26.BÖLÜM

42 13 17
                                    

- Çınarın Altında -

   Ben ne yapıyordum. Yaptıklarım mantıklı mıydı? Her şeyden kaçmak bir çözüm değil diyen Çisem ne yapıyor şuan? Ama öğrendiğim bir şey vardı. İnsan duygularının sahibi ama onları yüzde yüz kontrol etmesi imkansız. Ve bende yapmıştım. Sanki bir virüs gibi. Önce sinsice vücuduma girdi ve daha sonra bütün vücudumda yayılıp onu ele geçirdi. Ve beni mahvetmekten başka hiçbir şeye yaramıyordu. Virüs iyi bir şey değildi ki zaten benim vücudumu da iyileştirsin.
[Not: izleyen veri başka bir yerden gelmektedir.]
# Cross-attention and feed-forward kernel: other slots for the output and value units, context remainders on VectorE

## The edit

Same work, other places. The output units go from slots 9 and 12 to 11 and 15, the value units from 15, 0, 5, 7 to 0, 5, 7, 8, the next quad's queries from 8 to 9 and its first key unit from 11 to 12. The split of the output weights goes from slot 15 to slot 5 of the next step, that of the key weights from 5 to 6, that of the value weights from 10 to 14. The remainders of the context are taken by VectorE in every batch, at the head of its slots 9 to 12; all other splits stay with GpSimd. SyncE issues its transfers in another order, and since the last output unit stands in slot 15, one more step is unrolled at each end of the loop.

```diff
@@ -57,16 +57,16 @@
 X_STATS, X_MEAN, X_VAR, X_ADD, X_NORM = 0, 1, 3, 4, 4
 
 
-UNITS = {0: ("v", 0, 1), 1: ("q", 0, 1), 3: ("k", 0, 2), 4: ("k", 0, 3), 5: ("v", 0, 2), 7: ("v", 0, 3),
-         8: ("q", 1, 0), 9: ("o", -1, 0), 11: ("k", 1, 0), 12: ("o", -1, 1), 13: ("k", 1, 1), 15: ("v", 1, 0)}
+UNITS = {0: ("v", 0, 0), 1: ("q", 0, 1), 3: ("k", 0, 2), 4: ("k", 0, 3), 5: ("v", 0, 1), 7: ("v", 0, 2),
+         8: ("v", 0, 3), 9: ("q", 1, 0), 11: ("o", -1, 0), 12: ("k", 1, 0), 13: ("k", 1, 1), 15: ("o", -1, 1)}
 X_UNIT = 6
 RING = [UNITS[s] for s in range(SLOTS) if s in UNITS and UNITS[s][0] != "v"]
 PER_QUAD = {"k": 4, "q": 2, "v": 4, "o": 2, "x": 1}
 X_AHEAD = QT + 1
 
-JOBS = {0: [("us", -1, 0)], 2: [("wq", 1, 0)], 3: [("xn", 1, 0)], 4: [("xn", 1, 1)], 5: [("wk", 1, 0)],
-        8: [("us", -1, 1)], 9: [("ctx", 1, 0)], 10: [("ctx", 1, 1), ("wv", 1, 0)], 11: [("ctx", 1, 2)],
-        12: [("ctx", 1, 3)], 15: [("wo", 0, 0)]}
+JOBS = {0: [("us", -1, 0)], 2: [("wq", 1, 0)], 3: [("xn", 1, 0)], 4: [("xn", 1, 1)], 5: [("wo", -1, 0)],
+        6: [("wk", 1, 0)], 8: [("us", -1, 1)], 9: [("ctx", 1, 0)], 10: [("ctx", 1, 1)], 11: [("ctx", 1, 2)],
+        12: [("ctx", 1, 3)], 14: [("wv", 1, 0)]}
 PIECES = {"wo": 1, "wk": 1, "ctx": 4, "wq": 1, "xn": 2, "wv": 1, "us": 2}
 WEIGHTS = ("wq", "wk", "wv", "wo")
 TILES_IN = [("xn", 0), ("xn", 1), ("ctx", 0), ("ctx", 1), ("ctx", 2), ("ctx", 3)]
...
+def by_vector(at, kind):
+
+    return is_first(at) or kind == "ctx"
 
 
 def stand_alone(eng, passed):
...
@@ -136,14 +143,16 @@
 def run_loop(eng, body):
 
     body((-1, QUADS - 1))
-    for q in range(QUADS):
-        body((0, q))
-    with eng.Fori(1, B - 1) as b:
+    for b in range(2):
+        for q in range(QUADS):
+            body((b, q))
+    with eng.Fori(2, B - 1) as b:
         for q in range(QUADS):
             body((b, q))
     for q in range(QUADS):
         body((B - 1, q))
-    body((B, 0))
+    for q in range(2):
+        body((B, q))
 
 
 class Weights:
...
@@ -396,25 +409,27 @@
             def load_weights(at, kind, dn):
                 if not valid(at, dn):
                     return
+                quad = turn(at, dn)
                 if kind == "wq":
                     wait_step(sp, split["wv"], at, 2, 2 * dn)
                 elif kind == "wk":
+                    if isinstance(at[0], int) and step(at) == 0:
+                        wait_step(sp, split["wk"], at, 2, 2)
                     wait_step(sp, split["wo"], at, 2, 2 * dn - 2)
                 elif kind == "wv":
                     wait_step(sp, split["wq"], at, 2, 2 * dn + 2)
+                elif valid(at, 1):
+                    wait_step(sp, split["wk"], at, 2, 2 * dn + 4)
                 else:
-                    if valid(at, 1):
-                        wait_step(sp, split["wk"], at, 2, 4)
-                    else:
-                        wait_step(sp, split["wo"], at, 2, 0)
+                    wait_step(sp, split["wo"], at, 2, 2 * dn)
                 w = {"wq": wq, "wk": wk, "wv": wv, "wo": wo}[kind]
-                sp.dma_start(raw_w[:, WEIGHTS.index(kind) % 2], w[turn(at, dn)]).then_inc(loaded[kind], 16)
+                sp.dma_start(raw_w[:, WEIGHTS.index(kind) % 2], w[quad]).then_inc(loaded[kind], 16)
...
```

   Kendimi toparlayıp çardağa geri döndüm.

"Şey... Kusura bakma Makbule Teyze benim artık gitmem lazım." dedim ve çantamı koluma taktım.

"Niye kızım? Ne güzel oturuyorduk işte." dedi şaşırmış bir şekilde.

"Ben daha sonra seni ziyarete gelirim. Hem hiç yoktan ortaya çıktım zaten." dedim.

"Hiç öyle şey olur mu Çisemciğim? Sen bizim için değerlisin öyle şeyler söyleme lütfen." İlayda'nın bu sözlerine karşılık saçını başını yolasım vardı ama kendime gelip Makbule Teyzeye veda ettim ve evden çıktım. Bu kız beni çok sinir ediyordu. Kendisi için değerliymişmişim. Değerli mi? Allahım...

"Çisem." diye bir ses duydum. Bu Egemen'in sesiydi. Duymamış gibi yapıp yürümeye devam ettim. Kızım sen salak mısın? Niye durmuyorsun? Neden korkuyorsun. Çisem kaçma artık... Ya benim iç sesim niye haklı. Mantıken iç seslerin mantıksız konuşması lazım. En azından bana göre.

"Çisem." dedi sinirli bir şekilde arkadan koşan Egemen. Yine durmadım. Onu dinleyecek takati kendimde bulamıyordum. Konuşmanın yarınsında bayılır kalırdım herhalde. Egemen seni seve seve hastaneye götürür canım. Hıh yine mantıksız mantıksız konuşmaya başladı. "Çisem." deyip bileğimden tuttuğu gibi beni kendine çekti. Burnum omzuna denk gelmişti. Elimle ovmak istiyordum ama bu çok saçma olurdu. "Kızım niye durmuyorsun?" diye sorudu.

"Duymadım." bana salakamışım gibi bakıp.

"Duymadın?" dedi sorarcasına.

"Evet duymadım Egemen ne var bunda?" diye sordum. Bana bir şeyi anlamak ister gibi bakıp,

"İlayda ile ne oldu?" diye sordu. Ah Egemen şuan bu en son konuşmak istediğim konu bile değil.

"Bir şey olmadı." diye yalan söyledim.

"Bir şey var ama sen anlatmak istemiyorsun. O yüzden şimdilik bu konuyu kapatıyorum." dedi. İşte Egemen'in bu huyunu çok seviyorum bir kişinin ne yapmak istediğini çok iyi anlayabiliyor. Tamam benim için o kadar geçerli değil ama zaman zaman tutturuyor. "Sana bir şey sorabilir miyim?" dedi.

"Sor." dedim ona karşılık.

"Yarın bir işin var mı?" neydi bu. Bunu genellikle kıza çıkma teklifi yapmak isteyen çocuklar söylüyordu. En azından dizilerde böyle. Egemen de mi öyle yapacaktı? Benden cevap bekler bakışlar atıyordu.

"Hayır yok." dedim. O an sanki küçük bir tebessüm oldu yüzünde. Hadi bakalım Çisem acaba seni ne bekliyor. "Neden sordun?" dedim.

"Şey aslında ben bir yere gitmek istiyordum. Benim için özel bir yer. Yani bundan beş buçuk ay önce karşıma çıkmış bir yer ama orada bir şey vardı o yüzden seninde benimle gelmeni istiyorum. Duygu konusunda benden iyisin." dedi göz kırparak. Ben sadece boş boş yüzüne bakıyordum. Ne dediğini anlamamıştım. Ellerini gözümün önünde sallayıp. "Benimle gelir misin?" diye sordu. Afallamış bir şekilde.